In a study published in the journal Immunity, researchers from the Institut Pasteur, the Bicêtre AP-HP hospital and the CNRS report the discovery of a new group of B lymphocyte-type immune cells, present only in infants, and constituting the preferred target of the virus of bronchiolitis. This study thus explains why this infection of the lower respiratory tract mainly affects newborns, all the more severely when they are young.
It particularly affects babies under 3 months
First cause of consultation andhospitalization in pediatric wardsin winter, bronchiolitis is an infection caused by the respiratory syncytial virus (RSV), affecting the lower respiratory tract. But, while adults or children over two years old are not affected by the virus very much, infants are particularly susceptible. Newborns under 3 months of age are particularly prone to developing very severe bronchiolitis.
The researchers therefore discovered why RSV particularly affected them. They identified a group of B lymphocytes, never described before, present only in very young children (less than one year) and which the RSV virus preferentially infects.
Objective: detect infants at risk from birth
B lymphocytes are cells of the immune system. They generally play a protective role against infections by producing antibodies.

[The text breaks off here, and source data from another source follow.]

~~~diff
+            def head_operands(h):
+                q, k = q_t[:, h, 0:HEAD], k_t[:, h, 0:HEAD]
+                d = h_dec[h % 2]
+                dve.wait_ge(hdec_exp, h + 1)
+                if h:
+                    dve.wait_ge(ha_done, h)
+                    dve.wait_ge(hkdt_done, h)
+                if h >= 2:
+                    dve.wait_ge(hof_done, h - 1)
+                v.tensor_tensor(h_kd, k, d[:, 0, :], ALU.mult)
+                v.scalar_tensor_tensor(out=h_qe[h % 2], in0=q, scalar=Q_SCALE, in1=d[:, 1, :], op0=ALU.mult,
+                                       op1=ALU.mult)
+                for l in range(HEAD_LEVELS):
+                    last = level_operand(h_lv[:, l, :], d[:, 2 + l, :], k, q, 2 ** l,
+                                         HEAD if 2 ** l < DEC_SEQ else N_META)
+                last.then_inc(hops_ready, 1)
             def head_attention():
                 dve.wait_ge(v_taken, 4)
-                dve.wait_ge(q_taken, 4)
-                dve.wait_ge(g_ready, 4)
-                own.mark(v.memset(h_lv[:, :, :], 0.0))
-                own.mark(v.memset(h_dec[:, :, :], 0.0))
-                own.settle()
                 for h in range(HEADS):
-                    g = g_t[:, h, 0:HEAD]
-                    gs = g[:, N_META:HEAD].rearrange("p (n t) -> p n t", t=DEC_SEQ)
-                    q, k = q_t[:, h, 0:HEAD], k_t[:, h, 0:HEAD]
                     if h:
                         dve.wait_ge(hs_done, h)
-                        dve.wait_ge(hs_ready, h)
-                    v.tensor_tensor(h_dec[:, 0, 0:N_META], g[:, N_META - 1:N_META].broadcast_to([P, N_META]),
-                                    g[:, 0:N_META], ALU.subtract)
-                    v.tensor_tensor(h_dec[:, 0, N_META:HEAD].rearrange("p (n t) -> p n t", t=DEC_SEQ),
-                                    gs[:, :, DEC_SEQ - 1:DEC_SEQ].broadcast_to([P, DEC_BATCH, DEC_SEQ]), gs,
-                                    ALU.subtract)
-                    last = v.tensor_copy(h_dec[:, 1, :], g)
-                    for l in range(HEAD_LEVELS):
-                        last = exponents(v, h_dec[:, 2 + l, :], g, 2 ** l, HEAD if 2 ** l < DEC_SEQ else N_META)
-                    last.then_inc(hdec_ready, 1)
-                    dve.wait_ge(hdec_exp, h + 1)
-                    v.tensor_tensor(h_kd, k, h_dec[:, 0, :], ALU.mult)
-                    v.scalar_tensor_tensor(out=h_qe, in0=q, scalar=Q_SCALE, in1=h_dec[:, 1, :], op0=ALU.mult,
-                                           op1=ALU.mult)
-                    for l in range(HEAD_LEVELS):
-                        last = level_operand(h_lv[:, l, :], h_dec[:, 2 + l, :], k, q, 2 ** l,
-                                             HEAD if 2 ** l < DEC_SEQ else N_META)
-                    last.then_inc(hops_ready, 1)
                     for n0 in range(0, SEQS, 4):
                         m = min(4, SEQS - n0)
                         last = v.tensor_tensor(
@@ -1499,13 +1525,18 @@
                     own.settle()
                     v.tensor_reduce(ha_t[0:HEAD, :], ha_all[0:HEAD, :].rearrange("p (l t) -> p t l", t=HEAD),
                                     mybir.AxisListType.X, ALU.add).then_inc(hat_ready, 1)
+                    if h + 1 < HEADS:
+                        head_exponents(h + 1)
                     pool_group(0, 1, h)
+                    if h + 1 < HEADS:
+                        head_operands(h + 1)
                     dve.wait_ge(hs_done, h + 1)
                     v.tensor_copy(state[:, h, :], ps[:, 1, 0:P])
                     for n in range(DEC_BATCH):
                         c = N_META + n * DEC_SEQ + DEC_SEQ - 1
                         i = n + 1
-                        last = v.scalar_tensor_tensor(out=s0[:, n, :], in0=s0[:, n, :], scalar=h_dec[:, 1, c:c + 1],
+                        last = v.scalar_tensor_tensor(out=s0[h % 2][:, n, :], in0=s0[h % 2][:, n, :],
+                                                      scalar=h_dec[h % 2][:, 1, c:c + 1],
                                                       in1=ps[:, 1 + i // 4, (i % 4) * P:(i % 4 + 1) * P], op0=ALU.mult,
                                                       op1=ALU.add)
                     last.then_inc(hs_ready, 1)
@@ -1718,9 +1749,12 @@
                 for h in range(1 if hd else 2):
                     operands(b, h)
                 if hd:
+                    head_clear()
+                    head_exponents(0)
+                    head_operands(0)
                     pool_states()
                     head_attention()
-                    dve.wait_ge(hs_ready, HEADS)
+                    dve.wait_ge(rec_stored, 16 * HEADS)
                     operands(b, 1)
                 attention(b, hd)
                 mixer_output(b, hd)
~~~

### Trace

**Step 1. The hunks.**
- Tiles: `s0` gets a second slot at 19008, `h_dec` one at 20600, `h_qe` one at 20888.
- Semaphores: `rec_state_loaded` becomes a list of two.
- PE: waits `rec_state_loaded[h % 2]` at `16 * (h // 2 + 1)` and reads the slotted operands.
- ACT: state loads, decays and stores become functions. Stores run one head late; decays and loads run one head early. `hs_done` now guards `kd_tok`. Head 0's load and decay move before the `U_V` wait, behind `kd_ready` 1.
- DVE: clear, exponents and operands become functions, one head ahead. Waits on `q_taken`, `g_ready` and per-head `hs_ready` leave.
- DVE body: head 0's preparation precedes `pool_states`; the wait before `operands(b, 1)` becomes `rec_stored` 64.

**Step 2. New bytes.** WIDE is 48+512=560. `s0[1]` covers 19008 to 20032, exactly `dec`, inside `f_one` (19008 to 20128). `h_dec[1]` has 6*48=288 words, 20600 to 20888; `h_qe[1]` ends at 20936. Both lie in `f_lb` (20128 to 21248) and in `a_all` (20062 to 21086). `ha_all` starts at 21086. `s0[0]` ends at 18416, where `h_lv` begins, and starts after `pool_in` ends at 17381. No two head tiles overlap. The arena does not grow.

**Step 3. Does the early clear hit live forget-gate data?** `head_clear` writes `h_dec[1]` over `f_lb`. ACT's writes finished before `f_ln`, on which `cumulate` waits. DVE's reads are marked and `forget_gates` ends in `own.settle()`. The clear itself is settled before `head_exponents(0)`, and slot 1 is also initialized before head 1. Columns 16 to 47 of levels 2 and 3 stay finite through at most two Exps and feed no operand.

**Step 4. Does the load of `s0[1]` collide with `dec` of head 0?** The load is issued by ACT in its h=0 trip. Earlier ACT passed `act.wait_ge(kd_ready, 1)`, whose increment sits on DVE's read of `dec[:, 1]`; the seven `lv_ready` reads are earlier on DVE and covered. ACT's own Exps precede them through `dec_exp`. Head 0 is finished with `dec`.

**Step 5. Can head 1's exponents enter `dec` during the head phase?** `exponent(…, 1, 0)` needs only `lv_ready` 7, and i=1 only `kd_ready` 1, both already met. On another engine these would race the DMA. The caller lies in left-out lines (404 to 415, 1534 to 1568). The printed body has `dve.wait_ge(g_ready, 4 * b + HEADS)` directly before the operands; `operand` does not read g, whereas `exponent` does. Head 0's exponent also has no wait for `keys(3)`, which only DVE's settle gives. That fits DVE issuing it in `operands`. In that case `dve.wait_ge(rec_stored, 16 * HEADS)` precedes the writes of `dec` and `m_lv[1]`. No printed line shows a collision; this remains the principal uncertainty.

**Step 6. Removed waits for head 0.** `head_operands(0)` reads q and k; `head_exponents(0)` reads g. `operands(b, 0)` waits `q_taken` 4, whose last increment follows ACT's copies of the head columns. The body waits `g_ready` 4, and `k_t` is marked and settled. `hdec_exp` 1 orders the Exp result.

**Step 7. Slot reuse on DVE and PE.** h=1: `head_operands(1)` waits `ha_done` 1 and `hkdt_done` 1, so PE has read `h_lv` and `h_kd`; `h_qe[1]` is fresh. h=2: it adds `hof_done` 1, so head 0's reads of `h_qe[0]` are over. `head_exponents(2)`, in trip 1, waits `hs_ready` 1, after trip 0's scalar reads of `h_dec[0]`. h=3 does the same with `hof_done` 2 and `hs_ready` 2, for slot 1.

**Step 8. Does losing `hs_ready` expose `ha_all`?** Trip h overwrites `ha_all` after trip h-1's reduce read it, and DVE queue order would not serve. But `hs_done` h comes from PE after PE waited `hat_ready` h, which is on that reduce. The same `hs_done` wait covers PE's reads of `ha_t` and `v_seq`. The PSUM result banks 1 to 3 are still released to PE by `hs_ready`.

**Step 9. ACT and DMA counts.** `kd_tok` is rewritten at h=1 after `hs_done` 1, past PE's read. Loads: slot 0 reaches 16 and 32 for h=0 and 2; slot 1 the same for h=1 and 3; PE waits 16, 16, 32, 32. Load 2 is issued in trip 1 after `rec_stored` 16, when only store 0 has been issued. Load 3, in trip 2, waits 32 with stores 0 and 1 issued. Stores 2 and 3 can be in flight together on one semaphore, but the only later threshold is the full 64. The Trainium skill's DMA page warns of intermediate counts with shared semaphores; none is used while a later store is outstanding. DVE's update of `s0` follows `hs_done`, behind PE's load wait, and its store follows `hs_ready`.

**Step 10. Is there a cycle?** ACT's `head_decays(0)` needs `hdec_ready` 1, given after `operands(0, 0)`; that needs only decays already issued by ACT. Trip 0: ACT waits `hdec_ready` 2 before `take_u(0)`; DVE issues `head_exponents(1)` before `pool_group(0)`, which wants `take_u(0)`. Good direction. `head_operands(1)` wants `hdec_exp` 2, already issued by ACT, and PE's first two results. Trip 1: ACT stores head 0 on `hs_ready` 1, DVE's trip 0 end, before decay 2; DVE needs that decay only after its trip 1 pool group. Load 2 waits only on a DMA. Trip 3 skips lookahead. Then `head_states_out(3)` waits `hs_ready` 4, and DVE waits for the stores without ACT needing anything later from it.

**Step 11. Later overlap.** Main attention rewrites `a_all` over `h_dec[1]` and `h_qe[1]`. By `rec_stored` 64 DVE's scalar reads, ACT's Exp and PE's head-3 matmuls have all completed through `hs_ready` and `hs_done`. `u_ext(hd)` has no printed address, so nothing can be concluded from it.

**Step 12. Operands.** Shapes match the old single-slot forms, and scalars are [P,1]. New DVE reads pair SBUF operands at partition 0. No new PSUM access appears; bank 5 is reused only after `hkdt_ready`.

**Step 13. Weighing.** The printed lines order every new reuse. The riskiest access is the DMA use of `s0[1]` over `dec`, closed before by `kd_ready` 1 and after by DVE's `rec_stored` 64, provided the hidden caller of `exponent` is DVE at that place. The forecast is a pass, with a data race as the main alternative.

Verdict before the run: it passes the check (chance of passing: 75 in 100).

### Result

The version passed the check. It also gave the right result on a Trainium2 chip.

But the particular B cells discovered by scientists tend to reduce the response to the virus, which explains the increased severity of the disease.
“Our work explains the underlying, long-unrecognized reasons for infants’ susceptibility to bronchiolitis.”, comments Richard Lo-Man of the Institut Pasteur. “By identifying these new B lymphocytes as prognostic biomarkers of the severity of the disease, it should ultimately make it possible to detect risk areas at birth, and help the medical profession to develop more suitable treatments“.